• **Work order**: Could you write out the lines below exactly, beginning with the first and finishing with the one that contains "-440,8 +443,8 @@"?

START Records shown

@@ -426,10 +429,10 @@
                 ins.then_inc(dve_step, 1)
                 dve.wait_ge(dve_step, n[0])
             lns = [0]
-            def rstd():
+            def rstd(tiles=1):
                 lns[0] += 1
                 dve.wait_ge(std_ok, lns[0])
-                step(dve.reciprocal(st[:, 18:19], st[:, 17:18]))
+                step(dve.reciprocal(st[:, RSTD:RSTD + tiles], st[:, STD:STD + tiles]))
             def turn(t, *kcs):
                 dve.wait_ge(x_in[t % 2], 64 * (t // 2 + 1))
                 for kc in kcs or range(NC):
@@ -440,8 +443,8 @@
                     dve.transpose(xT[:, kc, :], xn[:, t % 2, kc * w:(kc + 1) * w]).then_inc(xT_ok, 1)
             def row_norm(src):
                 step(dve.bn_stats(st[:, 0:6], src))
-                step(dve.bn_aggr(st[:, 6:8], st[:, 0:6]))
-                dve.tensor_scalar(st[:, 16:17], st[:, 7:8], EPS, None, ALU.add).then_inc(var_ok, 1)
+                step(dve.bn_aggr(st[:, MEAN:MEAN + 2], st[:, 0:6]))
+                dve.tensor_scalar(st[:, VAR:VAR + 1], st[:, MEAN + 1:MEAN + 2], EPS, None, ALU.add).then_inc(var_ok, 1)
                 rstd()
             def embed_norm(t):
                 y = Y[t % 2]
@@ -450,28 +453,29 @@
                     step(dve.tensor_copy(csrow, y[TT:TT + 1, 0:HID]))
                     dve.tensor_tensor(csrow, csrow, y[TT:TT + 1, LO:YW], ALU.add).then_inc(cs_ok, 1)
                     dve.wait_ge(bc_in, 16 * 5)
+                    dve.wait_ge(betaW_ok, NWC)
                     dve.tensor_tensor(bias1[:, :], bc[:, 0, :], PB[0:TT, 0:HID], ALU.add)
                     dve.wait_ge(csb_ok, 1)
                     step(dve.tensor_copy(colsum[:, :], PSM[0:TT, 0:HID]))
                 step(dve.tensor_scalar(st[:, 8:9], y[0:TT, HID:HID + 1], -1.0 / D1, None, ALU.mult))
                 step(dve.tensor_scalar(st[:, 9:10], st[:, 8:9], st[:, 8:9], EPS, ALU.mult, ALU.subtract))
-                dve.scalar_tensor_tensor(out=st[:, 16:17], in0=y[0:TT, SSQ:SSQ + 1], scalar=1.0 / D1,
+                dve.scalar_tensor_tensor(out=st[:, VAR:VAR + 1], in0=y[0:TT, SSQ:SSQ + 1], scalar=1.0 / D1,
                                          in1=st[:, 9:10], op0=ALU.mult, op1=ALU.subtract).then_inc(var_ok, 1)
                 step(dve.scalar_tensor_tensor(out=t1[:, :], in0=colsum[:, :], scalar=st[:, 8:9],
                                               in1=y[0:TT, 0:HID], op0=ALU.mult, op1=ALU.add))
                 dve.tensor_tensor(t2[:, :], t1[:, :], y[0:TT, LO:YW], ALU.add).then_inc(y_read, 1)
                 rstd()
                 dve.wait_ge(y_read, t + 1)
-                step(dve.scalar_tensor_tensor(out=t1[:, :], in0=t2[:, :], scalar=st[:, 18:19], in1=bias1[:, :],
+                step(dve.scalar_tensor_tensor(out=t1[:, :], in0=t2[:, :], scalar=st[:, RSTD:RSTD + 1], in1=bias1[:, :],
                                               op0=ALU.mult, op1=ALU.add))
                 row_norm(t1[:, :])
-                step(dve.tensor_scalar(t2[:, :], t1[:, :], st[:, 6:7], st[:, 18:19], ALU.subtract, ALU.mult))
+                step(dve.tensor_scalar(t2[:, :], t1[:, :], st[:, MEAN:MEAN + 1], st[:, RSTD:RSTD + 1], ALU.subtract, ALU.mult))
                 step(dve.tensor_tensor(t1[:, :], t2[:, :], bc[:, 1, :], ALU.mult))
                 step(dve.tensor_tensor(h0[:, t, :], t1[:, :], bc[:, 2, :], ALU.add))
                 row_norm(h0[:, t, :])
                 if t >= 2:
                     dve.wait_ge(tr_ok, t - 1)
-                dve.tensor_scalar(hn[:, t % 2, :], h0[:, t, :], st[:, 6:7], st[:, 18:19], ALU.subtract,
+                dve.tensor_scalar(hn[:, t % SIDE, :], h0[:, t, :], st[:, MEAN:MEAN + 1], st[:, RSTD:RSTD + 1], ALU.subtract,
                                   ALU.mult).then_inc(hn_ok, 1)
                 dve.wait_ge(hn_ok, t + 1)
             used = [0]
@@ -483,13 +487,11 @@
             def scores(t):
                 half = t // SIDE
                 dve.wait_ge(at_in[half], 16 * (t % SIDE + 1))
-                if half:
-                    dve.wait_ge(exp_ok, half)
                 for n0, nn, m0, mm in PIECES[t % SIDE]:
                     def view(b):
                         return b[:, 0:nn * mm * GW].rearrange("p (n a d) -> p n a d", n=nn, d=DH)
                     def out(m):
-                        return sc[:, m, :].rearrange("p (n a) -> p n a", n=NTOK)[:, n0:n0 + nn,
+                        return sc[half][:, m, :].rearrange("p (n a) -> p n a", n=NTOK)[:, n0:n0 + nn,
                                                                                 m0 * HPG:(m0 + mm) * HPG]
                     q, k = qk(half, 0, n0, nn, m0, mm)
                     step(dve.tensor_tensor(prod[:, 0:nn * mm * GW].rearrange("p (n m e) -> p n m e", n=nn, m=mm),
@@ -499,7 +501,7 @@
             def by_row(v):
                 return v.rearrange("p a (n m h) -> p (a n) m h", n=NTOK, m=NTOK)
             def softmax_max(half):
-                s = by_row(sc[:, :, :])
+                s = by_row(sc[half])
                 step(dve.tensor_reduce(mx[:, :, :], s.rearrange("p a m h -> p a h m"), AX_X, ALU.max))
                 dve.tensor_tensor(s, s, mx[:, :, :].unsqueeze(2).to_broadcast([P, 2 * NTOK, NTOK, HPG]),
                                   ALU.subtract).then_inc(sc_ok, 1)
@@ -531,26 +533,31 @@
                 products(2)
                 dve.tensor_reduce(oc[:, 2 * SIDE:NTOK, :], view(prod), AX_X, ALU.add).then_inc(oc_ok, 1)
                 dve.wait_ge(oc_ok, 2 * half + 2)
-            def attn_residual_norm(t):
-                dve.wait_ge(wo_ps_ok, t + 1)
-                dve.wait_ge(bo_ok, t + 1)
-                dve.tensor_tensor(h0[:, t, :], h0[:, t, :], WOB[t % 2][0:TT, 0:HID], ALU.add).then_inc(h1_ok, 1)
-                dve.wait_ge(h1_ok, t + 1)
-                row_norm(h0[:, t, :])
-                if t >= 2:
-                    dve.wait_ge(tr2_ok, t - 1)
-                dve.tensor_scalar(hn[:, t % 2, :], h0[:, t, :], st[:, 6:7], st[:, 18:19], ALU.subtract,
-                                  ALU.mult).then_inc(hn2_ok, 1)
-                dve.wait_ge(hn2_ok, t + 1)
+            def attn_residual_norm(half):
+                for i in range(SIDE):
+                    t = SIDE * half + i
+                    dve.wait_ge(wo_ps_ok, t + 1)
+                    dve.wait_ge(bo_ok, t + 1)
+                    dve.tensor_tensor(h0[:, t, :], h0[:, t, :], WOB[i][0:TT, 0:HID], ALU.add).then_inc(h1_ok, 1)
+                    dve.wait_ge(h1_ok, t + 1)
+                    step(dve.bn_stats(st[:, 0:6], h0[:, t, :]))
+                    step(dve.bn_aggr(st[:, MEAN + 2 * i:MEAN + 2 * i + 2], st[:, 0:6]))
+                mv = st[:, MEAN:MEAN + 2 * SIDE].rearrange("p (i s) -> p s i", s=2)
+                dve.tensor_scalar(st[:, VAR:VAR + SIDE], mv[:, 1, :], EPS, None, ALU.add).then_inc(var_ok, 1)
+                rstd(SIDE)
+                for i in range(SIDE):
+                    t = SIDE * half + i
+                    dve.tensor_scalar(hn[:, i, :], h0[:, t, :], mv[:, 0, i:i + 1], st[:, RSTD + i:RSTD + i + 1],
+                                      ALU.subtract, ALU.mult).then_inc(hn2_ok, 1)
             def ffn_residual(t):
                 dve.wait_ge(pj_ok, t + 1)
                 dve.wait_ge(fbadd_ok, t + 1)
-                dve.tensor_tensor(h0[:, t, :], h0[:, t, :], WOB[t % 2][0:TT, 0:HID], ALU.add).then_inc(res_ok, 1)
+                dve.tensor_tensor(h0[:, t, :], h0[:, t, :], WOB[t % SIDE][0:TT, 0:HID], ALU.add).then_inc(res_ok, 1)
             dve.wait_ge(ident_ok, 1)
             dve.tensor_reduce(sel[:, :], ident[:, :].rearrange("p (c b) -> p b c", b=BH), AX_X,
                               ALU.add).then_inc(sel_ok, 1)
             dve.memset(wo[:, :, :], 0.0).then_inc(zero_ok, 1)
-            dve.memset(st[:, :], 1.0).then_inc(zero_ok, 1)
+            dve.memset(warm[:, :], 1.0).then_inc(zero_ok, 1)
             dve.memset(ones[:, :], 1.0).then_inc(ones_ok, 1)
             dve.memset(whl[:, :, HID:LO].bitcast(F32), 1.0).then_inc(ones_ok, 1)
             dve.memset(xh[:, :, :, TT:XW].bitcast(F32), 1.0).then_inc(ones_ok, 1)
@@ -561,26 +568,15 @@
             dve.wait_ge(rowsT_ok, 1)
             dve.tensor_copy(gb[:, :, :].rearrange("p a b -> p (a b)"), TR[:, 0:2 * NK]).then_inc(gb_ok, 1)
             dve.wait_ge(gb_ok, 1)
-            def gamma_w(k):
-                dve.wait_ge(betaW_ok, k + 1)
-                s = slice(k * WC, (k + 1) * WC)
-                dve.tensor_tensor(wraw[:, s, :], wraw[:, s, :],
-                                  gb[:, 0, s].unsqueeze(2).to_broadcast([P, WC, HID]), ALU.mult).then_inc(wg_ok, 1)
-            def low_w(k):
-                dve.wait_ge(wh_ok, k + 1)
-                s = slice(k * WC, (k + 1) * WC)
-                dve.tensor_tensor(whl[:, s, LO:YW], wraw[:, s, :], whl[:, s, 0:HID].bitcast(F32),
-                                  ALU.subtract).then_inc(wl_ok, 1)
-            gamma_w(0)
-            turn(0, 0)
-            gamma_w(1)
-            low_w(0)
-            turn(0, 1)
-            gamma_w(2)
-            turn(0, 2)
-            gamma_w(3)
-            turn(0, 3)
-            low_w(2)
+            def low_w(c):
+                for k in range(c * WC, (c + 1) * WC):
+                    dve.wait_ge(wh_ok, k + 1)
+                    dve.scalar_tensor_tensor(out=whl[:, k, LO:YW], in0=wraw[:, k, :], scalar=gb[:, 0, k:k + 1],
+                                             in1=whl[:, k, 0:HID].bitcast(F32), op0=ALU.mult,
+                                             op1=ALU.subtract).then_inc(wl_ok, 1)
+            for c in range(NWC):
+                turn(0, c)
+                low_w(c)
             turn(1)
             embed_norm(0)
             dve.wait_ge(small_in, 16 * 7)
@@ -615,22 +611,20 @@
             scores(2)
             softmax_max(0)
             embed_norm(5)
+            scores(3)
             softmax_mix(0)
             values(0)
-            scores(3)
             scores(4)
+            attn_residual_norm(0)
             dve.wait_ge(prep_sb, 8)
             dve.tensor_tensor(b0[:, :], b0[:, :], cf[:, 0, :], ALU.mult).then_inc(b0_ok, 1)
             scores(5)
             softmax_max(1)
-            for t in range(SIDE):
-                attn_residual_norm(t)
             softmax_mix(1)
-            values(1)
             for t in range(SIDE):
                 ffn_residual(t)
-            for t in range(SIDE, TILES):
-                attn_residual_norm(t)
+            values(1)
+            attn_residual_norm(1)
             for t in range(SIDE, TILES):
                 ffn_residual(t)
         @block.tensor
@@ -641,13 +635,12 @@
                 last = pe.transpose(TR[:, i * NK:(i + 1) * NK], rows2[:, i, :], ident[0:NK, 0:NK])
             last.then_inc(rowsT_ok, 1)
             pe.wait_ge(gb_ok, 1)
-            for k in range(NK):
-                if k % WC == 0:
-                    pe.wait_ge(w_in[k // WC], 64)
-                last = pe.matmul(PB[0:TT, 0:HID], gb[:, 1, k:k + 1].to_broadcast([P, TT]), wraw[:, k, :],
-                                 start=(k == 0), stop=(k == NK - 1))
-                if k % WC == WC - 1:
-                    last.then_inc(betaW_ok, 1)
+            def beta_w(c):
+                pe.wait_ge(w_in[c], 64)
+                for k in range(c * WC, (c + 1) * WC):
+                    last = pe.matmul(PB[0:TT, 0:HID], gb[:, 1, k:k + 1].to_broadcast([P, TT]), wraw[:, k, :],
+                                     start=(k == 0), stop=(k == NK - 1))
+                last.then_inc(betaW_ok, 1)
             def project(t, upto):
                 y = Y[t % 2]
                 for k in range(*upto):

END Records shown

• **Expected answer**:
@@ -426,10 +429,10 @@
                 ins.then_inc(dve_step, 1)
                 dve.wait_ge(dve_step, n[0])
             lns = [0]
-            def rstd():
+            def rstd(tiles=1):
                 lns[0] += 1
                 dve.wait_ge(std_ok, lns[0])
-                step(dve.reciprocal(st[:, 18:19], st[:, 17:18]))
+                step(dve.reciprocal(st[:, RSTD:RSTD + tiles], st[:, STD:STD + tiles]))
             def turn(t, *kcs):
                 dve.wait_ge(x_in[t % 2], 64 * (t // 2 + 1))
                 for kc in kcs or range(NC):
@@ -440,8 +443,8 @@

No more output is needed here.